Your Honour Justice Bell put to my learned friend a few moments ago that one needs to look at the analysis in light of the way in which the issue was put to the Court of Appeal and, with respect, the first respondent agrees with that, your Honour. Paragraph 134 is the question that the majority was being asked to answer – that is, whether or not those incontrovertible facts on the applicant’s case were such as to require the trial judge to draw an inference about where Ms Tremayne was. So the way in which that issue was put effectively shaped the way in which the majority then went on to deal with it in paragraphs 135, 136 and so on.
So, in our submission, when you look at it in that way and when you understand, in our submission, as one should, having regard to what the majority said at paragraph 161, the Court of Appeal majority did not err in the way in which my learned friends contend. It approached the question of whether or not the trial judge erred in accordance with principles laid down by this Court in Robinson Helicopters that it concluded that the trial judge did not err in the way alleged and went on as if error had been made to draw its own inferences, which are not consistent with the way in which either – well, are not helpful, if I could put it that way, to the applicant’s case.
Your Honour Justice Bell pointed out, correctly in my submission, that a finding about where Ms Tremayne was, in the order of 50 to 65 metres, was absolutely critical to the applicant to succeed on appeal, whether on the majority’s approach or on his Honour the Chief Justice’s approach. Those are my submissions orally. Otherwise, we rely upon our written submissions in relation to the other grounds of appeal. If your Honours please.
KIEFEL CJ: Yes, thank you. Ms Cahill, do you have anything in reply?

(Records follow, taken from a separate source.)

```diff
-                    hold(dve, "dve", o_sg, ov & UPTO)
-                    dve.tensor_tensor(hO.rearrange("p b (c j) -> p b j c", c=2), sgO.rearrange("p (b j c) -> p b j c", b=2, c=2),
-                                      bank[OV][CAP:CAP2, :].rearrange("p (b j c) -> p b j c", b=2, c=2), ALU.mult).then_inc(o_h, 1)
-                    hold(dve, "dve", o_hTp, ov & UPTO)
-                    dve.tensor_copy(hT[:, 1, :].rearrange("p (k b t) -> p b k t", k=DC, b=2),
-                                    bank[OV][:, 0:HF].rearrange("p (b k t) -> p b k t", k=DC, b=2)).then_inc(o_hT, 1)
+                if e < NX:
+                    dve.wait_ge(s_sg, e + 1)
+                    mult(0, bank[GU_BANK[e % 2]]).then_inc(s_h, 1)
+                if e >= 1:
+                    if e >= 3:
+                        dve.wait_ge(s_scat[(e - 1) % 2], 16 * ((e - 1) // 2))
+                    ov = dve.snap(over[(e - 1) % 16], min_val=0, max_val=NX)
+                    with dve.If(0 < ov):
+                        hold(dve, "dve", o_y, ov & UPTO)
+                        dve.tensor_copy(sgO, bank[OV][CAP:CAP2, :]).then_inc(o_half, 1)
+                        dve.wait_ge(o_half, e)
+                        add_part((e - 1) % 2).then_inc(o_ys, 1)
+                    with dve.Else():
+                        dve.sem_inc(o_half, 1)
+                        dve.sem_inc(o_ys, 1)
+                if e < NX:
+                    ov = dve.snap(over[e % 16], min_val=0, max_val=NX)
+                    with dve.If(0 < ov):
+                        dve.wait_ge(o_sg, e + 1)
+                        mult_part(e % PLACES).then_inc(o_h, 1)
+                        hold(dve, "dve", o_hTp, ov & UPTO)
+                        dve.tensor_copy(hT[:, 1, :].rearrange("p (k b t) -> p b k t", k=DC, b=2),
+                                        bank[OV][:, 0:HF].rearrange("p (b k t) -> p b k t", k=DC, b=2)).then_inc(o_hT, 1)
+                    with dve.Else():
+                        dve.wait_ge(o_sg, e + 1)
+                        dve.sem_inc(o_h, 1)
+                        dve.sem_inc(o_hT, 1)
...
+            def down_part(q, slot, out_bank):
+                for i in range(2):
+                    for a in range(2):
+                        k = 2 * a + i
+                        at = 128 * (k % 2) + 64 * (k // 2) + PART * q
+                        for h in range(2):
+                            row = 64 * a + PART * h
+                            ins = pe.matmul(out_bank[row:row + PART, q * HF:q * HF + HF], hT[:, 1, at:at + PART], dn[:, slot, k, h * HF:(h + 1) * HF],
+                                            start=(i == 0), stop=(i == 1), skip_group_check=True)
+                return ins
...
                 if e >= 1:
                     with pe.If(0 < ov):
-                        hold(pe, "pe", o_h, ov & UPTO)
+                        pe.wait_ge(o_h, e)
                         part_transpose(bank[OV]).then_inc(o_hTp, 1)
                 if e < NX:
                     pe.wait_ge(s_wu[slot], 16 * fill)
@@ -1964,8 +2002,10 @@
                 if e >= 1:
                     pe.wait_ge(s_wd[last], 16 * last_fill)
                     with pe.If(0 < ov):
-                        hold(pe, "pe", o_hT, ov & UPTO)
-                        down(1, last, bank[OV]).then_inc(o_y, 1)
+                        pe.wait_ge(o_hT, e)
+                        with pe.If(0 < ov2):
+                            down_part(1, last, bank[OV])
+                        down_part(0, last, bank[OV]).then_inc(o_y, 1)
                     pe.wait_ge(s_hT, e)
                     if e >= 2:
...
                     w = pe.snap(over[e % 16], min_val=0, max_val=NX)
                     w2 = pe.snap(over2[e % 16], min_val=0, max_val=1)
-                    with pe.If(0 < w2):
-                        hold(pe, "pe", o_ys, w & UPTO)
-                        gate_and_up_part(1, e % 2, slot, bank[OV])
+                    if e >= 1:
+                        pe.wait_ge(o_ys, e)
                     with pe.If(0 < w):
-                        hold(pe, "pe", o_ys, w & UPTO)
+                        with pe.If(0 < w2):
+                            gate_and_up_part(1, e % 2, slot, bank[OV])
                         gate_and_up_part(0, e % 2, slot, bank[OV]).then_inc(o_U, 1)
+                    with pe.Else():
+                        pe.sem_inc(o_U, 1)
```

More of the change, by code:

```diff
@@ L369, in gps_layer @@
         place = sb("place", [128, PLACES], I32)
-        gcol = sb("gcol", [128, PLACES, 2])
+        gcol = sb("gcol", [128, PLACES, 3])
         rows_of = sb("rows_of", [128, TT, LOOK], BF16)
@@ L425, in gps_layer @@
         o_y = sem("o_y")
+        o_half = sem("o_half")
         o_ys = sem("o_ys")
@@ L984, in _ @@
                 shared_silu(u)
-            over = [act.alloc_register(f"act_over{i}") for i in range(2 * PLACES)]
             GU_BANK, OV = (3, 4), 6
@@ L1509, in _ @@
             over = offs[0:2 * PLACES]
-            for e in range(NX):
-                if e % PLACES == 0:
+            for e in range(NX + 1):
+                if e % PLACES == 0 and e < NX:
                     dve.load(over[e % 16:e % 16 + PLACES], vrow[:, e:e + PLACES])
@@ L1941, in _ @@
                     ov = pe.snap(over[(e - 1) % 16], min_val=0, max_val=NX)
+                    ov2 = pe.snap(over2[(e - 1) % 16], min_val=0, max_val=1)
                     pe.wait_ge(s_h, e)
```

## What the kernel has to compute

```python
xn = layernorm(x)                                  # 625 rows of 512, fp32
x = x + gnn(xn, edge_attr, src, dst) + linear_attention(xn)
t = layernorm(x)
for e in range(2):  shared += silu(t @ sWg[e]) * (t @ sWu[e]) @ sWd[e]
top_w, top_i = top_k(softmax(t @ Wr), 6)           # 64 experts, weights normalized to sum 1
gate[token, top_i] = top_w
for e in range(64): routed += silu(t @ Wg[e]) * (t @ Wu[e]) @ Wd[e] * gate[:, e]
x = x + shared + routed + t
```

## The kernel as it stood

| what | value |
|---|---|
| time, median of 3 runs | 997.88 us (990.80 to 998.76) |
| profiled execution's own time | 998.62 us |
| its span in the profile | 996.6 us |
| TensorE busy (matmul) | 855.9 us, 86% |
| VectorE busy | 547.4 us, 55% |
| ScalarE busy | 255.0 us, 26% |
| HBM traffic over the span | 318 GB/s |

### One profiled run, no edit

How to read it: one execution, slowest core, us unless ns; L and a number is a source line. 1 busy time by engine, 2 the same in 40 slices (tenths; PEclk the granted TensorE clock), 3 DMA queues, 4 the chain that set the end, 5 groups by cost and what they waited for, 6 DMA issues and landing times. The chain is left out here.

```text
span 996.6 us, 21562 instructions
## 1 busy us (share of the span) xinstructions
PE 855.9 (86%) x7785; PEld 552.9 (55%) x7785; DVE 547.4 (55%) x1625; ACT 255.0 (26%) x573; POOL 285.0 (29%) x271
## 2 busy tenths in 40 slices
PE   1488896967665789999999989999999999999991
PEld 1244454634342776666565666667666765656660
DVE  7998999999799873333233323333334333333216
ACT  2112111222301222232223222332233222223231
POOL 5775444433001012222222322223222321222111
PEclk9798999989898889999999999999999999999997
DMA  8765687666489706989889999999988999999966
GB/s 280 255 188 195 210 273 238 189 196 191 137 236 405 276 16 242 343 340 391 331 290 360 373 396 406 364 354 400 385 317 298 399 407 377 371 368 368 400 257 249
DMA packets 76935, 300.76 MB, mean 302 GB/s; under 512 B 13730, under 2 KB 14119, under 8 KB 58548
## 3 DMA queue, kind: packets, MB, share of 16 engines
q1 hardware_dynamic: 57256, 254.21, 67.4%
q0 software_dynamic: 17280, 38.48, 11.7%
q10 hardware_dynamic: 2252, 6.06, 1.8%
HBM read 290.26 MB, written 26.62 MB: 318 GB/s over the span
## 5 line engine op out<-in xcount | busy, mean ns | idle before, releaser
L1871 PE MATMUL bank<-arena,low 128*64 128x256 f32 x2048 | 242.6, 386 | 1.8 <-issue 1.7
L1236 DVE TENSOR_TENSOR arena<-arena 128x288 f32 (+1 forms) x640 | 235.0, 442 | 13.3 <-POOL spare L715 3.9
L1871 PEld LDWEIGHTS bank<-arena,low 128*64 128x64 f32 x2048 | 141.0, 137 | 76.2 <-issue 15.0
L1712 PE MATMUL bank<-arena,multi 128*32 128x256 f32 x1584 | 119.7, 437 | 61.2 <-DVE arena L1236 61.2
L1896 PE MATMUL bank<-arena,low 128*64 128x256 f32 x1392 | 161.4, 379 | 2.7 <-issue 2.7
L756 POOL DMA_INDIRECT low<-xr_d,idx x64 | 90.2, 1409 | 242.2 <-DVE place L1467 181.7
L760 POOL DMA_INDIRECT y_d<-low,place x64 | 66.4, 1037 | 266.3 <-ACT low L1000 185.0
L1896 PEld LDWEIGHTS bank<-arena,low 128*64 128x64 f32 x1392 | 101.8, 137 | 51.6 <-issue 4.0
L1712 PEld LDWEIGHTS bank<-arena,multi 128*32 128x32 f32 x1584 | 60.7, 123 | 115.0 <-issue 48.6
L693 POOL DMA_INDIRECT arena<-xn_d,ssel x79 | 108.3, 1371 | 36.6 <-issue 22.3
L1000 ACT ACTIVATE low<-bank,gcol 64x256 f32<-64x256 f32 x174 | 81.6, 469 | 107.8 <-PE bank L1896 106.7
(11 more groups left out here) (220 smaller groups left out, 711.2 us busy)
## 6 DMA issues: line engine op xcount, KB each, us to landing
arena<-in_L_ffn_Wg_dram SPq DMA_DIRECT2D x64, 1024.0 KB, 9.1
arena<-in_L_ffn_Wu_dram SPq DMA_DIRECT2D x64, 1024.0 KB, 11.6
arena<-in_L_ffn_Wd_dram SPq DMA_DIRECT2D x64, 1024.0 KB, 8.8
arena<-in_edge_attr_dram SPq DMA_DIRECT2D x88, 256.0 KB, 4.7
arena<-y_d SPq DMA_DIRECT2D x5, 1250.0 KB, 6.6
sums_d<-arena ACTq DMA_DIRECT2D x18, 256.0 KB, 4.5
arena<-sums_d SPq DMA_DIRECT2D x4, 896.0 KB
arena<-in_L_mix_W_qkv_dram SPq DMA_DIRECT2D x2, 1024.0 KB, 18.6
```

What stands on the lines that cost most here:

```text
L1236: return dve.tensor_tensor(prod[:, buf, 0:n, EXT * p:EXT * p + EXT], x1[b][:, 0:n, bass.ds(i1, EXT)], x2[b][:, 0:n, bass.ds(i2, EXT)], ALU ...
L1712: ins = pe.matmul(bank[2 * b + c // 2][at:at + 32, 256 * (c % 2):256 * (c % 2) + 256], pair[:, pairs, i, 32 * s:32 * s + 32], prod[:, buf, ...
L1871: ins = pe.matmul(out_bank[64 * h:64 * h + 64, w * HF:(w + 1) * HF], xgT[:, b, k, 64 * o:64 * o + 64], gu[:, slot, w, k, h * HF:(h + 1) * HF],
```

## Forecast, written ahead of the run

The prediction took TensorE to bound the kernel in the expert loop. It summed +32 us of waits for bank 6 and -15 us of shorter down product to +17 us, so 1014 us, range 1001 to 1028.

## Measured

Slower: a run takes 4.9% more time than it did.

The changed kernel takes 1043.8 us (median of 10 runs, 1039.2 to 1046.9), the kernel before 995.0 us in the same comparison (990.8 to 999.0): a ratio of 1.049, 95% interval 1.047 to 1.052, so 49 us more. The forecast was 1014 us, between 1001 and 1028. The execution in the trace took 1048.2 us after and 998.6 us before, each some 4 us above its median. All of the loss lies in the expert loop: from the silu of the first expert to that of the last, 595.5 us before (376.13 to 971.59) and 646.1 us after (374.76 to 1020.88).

MS CAHILL: Yes, very briefly, if it please the Court. It would not be correct, we say with respect, to say that the 50 to 65 metres was critical, rather that it was highly relevant to the question of causation as the submission was advanced on appeal. In substance, my learned friend puts to the Court that the exercise that should have been undertaken by the trial
judge in relation to this fact or inference was in fact undertaken by the majority and that is exposed by the reasoning at paragraph 141 of their reasons for decision.
We respectfully say that the preceding paragraphs expose that that just simply cannot be right. The reason is this. When one looks at the reasoning at paragraphs 136 and 137, for the purposes of considering the factual error of the trial judge, the majority looks at whether or not evidence should be discounted or disregarded in terms of – discounted in terms of its weight or disregarded entirely because of possibilities or whether or not the evidence is compelling rather than just what do the probabilities reveal about this evidence.
That then feeds into the conclusions at 141. We say it is tolerably clear that the majority’s confinement of its conclusion of facts to the three points in the second sentence of 141 is the cause of the product of the erroneous approach to the other relevant evidence at paragraphs 136, 137 and 138. May it please the Court.
KIEFEL CJ: Thank you.
We consider that this application for special leave involves no question of general principle such as would warrant the grant of special leave. Special leave is refused with costs.
The Court will adjourn until 2.15 pm on Monday, 19 June in Adelaide.